» Extracted records:
+ + + + + + +

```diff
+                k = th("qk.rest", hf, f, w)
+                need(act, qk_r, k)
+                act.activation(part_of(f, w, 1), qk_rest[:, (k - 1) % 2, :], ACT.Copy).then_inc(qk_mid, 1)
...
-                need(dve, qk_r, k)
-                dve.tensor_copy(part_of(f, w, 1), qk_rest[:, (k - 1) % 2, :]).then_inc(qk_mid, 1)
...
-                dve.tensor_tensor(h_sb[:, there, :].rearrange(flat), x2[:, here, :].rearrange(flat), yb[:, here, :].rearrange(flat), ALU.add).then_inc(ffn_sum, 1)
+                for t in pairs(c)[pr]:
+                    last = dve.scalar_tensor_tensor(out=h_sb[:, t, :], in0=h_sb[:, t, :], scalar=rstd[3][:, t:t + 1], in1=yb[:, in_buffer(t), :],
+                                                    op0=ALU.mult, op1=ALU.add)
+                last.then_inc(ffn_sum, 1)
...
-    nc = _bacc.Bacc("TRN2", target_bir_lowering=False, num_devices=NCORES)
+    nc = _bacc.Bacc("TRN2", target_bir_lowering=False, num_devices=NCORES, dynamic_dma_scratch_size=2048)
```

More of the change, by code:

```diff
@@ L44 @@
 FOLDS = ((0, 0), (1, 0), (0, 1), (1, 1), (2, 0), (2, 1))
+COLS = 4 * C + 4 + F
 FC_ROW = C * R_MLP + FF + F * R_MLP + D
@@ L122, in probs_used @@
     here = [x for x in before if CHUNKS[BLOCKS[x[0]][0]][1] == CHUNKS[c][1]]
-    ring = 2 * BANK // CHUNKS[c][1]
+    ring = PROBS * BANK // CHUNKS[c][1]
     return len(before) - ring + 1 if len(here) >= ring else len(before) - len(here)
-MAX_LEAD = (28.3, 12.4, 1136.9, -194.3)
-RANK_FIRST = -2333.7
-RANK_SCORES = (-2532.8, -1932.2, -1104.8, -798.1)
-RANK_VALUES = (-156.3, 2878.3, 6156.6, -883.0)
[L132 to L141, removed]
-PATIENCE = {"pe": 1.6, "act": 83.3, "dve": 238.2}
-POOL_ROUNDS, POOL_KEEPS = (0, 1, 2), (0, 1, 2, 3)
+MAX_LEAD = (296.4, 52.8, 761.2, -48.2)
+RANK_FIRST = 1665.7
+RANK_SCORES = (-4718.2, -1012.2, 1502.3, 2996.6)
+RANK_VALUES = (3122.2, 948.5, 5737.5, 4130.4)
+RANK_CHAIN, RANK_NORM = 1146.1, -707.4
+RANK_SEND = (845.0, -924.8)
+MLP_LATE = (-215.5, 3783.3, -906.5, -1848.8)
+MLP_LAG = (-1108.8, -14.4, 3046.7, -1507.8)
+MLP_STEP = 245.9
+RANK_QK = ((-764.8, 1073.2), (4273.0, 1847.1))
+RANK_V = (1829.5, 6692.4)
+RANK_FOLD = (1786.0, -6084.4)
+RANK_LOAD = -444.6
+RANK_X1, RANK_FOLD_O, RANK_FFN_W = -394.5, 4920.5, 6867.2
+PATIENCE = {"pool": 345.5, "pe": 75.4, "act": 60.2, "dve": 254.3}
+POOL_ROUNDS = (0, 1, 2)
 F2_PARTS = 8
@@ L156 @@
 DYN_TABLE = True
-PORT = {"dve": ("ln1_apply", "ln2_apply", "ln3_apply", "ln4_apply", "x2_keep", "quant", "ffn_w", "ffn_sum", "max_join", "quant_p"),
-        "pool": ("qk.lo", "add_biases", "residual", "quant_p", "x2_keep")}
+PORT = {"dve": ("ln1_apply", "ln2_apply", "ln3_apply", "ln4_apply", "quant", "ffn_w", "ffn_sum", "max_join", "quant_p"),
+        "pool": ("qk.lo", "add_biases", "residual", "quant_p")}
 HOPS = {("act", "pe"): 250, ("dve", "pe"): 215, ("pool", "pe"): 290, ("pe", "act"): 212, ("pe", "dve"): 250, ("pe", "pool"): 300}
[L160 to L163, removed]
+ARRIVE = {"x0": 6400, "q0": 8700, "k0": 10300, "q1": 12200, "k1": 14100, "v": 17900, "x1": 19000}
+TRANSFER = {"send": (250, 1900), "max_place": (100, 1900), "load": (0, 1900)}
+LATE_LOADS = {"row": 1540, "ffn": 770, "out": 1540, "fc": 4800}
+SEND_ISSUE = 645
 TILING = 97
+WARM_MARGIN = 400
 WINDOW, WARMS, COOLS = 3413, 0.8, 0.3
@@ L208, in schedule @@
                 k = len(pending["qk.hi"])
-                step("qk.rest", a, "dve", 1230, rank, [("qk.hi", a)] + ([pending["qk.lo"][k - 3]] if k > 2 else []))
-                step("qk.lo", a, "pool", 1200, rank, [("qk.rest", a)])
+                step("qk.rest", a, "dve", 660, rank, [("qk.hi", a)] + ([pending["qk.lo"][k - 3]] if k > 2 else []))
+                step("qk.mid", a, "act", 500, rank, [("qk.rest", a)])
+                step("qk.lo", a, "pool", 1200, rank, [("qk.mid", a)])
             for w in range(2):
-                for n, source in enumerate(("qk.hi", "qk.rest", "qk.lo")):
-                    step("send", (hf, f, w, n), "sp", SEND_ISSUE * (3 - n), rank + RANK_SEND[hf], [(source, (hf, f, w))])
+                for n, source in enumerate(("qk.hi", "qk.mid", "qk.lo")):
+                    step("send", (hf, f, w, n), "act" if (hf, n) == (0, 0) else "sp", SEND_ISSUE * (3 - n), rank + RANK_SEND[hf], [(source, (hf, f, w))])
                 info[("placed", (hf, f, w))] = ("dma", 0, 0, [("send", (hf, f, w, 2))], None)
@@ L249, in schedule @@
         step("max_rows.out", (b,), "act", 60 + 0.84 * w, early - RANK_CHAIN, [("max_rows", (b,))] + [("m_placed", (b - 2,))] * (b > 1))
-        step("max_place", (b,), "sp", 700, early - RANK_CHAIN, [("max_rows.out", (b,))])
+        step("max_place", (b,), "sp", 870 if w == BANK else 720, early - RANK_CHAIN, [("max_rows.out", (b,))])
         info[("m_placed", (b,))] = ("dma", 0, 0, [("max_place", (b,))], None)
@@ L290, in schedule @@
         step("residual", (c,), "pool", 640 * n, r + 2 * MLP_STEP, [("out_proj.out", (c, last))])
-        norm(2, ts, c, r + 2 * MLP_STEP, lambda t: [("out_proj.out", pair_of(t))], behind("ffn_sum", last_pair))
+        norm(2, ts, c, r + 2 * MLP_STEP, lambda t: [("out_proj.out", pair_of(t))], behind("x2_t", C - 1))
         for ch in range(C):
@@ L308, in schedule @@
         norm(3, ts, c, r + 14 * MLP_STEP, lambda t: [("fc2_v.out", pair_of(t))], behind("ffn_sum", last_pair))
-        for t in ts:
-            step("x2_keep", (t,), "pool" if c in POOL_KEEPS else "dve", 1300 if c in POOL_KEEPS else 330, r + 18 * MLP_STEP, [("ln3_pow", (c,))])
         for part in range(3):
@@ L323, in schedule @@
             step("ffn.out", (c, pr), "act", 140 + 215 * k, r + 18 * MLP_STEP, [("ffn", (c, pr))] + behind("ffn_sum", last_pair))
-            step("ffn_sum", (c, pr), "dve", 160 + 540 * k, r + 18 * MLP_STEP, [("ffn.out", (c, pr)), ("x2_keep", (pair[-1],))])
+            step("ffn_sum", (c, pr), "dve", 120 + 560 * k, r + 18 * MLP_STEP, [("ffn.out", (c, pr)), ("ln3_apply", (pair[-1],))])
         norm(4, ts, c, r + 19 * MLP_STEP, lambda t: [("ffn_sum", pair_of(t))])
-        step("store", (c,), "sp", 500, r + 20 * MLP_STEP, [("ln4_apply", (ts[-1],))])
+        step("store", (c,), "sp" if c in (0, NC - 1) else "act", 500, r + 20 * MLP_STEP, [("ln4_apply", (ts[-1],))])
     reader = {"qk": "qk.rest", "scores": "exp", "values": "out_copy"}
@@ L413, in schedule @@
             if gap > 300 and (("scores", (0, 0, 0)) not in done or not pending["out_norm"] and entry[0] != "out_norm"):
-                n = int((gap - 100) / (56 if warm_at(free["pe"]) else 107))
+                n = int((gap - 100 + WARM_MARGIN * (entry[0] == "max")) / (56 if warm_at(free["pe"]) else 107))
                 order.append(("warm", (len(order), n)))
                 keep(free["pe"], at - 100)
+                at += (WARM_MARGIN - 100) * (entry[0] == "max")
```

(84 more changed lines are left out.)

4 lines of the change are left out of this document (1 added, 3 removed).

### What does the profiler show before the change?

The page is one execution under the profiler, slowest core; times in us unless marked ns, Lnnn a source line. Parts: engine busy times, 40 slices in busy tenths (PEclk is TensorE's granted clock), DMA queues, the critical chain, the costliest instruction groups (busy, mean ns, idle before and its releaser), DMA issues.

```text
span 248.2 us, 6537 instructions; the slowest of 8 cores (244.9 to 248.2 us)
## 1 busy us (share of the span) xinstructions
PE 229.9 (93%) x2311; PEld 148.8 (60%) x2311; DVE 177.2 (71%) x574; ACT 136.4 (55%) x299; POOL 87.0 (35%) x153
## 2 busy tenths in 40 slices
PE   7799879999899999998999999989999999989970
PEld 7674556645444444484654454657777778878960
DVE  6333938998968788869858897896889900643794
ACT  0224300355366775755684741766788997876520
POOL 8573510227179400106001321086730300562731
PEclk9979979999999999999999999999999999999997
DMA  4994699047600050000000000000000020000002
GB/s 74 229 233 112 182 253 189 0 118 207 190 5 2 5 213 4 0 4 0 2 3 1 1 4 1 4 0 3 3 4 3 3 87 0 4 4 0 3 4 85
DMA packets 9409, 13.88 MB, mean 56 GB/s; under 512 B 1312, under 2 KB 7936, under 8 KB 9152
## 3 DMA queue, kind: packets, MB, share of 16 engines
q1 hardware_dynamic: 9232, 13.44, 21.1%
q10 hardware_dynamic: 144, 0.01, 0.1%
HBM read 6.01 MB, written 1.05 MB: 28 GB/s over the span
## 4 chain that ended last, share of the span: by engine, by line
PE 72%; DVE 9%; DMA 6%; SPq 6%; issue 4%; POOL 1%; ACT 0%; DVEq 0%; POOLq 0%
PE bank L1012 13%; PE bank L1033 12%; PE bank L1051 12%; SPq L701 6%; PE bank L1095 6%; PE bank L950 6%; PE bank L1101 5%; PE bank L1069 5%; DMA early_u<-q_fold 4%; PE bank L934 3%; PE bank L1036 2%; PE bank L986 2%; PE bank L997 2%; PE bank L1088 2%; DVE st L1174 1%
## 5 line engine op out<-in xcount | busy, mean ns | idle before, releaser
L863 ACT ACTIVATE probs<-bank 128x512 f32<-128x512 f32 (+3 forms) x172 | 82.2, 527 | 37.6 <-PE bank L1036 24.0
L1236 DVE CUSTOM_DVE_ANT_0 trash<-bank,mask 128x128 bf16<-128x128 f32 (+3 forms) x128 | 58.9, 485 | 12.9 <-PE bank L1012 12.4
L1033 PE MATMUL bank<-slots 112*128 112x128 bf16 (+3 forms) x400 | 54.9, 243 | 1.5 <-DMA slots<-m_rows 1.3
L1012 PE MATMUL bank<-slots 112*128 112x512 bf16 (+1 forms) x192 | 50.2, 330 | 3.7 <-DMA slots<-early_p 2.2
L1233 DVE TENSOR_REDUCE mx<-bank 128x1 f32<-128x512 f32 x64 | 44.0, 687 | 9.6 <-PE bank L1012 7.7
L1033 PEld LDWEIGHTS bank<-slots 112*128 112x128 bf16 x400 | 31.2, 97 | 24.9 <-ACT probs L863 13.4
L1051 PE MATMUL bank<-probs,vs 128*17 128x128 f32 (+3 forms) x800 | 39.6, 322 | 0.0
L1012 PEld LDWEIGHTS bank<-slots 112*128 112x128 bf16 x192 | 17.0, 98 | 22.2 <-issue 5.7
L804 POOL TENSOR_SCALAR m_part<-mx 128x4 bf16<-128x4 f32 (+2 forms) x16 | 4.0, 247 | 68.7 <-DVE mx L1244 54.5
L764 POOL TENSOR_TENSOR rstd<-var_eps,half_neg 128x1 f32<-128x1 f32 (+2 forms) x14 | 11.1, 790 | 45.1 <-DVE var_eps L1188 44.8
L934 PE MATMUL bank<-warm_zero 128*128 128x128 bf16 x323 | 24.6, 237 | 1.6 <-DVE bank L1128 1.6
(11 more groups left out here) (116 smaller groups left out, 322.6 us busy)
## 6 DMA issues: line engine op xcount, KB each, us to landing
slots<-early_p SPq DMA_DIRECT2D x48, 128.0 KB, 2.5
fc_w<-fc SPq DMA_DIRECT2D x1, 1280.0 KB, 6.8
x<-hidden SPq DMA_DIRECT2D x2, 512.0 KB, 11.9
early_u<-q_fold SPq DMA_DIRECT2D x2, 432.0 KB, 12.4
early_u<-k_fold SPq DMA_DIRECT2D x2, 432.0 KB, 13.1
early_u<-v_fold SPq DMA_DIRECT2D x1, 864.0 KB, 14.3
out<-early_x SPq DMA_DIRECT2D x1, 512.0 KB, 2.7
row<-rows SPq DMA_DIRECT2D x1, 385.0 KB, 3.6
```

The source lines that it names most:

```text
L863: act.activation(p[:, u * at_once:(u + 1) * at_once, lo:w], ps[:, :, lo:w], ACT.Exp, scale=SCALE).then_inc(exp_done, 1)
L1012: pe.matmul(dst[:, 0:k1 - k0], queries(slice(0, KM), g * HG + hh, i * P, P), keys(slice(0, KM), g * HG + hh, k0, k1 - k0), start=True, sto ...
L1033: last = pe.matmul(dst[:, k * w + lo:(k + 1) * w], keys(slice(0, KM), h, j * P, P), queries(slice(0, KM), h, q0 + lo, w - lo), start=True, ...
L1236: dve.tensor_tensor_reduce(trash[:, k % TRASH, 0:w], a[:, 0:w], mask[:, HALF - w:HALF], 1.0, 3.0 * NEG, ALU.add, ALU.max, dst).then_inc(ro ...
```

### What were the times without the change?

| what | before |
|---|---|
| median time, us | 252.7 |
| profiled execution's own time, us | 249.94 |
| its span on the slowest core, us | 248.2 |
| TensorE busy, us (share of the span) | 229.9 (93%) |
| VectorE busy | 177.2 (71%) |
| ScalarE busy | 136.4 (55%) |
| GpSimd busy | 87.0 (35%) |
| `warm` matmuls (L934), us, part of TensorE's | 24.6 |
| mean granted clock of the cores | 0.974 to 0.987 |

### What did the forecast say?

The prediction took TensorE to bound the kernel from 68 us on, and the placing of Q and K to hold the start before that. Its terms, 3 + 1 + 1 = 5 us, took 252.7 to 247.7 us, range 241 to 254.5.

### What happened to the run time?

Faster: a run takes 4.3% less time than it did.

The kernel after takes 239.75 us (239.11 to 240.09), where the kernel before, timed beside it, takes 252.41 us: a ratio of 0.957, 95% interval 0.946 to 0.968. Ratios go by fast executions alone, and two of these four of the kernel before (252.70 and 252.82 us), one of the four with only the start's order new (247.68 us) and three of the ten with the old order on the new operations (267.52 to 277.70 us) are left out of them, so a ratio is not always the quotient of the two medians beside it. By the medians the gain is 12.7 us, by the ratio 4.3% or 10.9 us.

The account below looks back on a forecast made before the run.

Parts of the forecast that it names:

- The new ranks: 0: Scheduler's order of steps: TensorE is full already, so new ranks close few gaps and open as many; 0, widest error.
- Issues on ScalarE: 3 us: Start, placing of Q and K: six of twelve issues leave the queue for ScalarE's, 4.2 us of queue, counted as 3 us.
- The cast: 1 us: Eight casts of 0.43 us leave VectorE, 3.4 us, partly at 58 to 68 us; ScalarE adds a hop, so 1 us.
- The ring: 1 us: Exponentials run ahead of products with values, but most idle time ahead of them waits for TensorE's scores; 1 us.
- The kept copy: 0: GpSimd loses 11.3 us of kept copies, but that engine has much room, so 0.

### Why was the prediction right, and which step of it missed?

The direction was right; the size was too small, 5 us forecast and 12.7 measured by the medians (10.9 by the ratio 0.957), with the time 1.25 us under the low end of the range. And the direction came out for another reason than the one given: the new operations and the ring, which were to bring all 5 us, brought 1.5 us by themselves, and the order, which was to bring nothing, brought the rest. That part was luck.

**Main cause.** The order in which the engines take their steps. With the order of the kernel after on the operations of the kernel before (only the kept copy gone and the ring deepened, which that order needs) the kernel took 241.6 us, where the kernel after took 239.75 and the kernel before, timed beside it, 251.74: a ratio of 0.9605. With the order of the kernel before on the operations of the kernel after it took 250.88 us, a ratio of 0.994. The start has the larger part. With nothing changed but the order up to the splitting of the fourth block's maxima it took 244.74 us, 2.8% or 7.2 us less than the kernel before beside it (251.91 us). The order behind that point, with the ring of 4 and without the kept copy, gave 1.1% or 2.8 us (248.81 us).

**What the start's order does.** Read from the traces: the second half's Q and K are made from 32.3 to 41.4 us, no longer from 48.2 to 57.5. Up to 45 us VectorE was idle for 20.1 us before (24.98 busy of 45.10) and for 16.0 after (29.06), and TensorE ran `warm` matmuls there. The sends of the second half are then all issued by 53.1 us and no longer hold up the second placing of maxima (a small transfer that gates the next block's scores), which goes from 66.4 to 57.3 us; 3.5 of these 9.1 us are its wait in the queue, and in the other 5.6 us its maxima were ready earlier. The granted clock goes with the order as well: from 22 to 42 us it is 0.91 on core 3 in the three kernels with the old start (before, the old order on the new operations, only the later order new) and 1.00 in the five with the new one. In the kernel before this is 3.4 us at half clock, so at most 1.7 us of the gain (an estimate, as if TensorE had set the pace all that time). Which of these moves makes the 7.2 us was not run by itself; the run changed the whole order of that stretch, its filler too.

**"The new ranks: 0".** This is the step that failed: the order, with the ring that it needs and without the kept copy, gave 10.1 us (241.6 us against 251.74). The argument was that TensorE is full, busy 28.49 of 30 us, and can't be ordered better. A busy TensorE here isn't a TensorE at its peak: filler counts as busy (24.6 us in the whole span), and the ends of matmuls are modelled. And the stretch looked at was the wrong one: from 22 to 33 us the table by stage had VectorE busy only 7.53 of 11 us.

+ + + + + + +

» EXERCISE GOAL: In the records above, find each line that mentions the string "residual", then copy it.

» RESPONSE AREA:
-        "pool": ("qk.lo", "add_biases", "residual", "quant_p", "x2_keep")}
+        "pool": ("qk.lo", "add_biases", "residual", "quant_p")}
         step("residual", (c,), "pool", 640 * n, r + 2 * MLP_STEP, [("out_proj.out", (c, last))])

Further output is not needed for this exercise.